Supplied data:
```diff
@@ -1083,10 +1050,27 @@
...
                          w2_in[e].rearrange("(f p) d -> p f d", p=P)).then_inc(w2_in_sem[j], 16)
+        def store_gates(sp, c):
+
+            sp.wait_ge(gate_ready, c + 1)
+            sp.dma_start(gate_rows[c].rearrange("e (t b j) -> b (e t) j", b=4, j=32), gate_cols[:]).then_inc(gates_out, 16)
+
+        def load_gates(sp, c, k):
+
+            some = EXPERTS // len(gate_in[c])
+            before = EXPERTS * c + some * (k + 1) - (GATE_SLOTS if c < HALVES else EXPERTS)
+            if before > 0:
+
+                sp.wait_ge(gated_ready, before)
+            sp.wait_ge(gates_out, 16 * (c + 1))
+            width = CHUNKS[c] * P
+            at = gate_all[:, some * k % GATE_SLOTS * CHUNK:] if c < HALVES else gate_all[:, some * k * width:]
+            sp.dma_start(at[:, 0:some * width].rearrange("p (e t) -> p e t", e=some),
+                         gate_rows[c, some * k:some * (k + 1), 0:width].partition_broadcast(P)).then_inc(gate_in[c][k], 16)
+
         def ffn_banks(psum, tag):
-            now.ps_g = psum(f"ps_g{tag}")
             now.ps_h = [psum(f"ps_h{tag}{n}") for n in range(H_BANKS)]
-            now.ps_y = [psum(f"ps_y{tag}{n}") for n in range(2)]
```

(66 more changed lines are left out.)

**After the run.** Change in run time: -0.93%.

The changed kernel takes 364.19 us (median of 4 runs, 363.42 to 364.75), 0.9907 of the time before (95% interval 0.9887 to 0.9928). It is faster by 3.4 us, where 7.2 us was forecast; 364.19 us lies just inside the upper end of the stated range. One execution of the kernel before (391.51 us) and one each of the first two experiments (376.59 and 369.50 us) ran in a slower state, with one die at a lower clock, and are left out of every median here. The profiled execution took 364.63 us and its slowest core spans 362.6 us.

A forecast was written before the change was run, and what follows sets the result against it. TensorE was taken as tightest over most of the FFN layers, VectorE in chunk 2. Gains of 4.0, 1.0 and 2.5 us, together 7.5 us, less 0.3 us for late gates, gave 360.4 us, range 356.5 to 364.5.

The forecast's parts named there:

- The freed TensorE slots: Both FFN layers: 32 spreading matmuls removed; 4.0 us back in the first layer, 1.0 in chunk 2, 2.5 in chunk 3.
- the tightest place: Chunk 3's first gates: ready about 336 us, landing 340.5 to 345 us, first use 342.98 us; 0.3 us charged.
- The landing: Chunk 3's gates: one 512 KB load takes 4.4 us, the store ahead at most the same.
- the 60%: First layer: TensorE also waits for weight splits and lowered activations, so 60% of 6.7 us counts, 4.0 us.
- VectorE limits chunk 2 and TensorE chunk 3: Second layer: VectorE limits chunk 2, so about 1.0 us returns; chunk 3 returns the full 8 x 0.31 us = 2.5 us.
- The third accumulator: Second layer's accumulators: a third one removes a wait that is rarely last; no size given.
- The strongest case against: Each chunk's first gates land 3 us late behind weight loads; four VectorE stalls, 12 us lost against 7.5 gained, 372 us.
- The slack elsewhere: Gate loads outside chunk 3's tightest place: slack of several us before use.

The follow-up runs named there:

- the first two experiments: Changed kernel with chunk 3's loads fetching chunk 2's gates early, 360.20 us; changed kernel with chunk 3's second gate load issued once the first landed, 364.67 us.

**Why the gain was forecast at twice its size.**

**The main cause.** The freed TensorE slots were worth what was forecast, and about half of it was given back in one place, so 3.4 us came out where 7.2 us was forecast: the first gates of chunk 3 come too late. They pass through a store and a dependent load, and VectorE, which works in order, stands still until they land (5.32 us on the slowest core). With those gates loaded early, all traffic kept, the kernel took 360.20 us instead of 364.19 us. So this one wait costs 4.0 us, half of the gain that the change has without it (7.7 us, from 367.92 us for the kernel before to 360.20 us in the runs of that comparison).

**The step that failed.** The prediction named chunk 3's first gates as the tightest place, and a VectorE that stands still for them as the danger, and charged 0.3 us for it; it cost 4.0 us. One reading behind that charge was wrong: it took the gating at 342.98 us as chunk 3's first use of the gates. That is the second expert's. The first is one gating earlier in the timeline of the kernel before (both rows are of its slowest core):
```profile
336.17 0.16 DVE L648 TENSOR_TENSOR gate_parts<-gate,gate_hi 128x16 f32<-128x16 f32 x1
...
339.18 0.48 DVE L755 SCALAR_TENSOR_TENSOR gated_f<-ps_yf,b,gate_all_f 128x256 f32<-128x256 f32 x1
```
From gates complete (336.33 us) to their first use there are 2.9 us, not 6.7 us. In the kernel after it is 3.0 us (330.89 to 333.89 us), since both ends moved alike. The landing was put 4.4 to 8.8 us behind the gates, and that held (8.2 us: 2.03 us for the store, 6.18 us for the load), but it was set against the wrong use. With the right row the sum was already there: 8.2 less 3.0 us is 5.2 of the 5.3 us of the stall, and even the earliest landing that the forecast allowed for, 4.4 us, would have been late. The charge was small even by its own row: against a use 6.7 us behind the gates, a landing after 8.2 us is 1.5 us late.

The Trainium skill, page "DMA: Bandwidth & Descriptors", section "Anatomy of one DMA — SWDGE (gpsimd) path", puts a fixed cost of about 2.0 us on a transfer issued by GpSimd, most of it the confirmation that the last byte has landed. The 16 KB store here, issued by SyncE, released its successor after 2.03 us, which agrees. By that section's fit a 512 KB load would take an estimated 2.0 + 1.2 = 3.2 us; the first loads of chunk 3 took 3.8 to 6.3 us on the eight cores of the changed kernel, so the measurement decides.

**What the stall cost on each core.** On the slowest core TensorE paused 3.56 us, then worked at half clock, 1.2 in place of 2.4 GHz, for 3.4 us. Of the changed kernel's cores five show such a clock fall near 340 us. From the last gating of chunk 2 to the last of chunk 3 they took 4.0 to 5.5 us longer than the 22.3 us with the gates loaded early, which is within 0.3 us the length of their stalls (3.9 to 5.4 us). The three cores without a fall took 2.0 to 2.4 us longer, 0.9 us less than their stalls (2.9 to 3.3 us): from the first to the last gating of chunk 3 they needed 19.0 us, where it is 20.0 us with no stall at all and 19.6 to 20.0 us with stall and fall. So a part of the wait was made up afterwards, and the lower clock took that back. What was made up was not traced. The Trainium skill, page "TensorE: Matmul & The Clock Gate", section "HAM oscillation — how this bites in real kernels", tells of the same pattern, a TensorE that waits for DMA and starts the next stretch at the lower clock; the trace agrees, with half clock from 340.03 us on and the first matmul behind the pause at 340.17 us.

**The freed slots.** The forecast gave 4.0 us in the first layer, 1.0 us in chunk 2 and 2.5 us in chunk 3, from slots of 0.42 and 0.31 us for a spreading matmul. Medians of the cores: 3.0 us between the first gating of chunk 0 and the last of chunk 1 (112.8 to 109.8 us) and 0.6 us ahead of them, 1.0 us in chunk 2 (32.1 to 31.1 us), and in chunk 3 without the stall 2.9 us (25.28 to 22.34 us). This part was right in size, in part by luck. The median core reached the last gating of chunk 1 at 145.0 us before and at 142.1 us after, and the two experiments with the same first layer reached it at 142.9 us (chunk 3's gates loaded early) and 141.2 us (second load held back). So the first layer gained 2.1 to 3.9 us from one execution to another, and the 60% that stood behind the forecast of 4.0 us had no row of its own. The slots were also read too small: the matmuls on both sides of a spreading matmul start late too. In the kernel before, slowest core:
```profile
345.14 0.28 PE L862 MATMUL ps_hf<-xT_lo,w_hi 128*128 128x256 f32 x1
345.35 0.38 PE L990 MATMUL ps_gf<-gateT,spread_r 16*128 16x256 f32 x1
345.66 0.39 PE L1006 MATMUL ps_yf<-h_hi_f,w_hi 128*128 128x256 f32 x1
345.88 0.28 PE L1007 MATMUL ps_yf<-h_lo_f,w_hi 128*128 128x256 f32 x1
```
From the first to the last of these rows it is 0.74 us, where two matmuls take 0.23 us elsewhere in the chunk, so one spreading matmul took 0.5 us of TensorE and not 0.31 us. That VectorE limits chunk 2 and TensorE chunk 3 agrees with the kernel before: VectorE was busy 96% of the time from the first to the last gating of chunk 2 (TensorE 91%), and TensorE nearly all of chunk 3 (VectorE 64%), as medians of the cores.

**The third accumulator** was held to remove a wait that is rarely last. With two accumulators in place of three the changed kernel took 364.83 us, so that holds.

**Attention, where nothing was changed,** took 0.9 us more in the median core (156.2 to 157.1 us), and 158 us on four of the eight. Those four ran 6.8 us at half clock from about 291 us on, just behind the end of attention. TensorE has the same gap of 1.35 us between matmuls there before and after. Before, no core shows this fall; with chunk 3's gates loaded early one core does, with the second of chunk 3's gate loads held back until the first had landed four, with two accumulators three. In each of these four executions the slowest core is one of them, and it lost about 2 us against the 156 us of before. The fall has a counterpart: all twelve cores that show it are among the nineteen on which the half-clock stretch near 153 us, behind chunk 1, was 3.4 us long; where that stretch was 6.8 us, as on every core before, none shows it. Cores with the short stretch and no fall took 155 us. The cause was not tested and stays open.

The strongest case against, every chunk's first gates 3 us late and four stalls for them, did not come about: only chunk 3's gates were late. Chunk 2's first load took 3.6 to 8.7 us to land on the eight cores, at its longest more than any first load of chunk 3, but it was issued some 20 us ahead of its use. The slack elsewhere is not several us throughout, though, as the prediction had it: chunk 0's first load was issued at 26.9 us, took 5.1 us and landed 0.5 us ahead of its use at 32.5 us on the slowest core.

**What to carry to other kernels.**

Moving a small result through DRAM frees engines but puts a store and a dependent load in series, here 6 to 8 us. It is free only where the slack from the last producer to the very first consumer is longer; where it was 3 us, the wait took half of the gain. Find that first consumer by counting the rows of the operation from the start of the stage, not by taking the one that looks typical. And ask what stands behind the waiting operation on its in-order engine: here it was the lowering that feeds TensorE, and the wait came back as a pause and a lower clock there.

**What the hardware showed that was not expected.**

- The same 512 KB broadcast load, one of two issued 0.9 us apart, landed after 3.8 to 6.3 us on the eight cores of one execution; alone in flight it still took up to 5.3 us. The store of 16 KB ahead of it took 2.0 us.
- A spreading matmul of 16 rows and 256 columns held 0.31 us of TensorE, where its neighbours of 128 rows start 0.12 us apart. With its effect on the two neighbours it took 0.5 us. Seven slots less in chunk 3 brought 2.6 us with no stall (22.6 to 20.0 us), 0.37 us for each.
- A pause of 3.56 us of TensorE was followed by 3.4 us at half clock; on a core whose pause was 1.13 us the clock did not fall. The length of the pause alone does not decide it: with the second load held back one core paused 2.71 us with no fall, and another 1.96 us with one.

Task: From the entries above, give again exactly the lines running from the line with "The forecast's parts" to the line with "The follow-up runs"; include both of those lines.

Response below:
The forecast's parts named there:

- The freed TensorE slots: Both FFN layers: 32 spreading matmuls removed; 4.0 us back in the first layer, 1.0 in chunk 2, 2.5 in chunk 3.
- the tightest place: Chunk 3's first gates: ready about 336 us, landing 340.5 to 345 us, first use 342.98 us; 0.3 us charged.
- The landing: Chunk 3's gates: one 512 KB load takes 4.4 us, the store ahead at most the same.
- the 60%: First layer: TensorE also waits for weight splits and lowered activations, so 60% of 6.7 us counts, 4.0 us.
- VectorE limits chunk 2 and TensorE chunk 3: Second layer: VectorE limits chunk 2, so about 1.0 us returns; chunk 3 returns the full 8 x 0.31 us = 2.5 us.
- The third accumulator: Second layer's accumulators: a third one removes a wait that is rarely last; no size given.
- The strongest case against: Each chunk's first gates land 3 us late behind weight loads; four VectorE stalls, 12 us lost against 7.5 gained, 372 us.
- The slack elsewhere: Gate loads outside chunk 3's tightest place: slack of several us before use.

The follow-up runs named there:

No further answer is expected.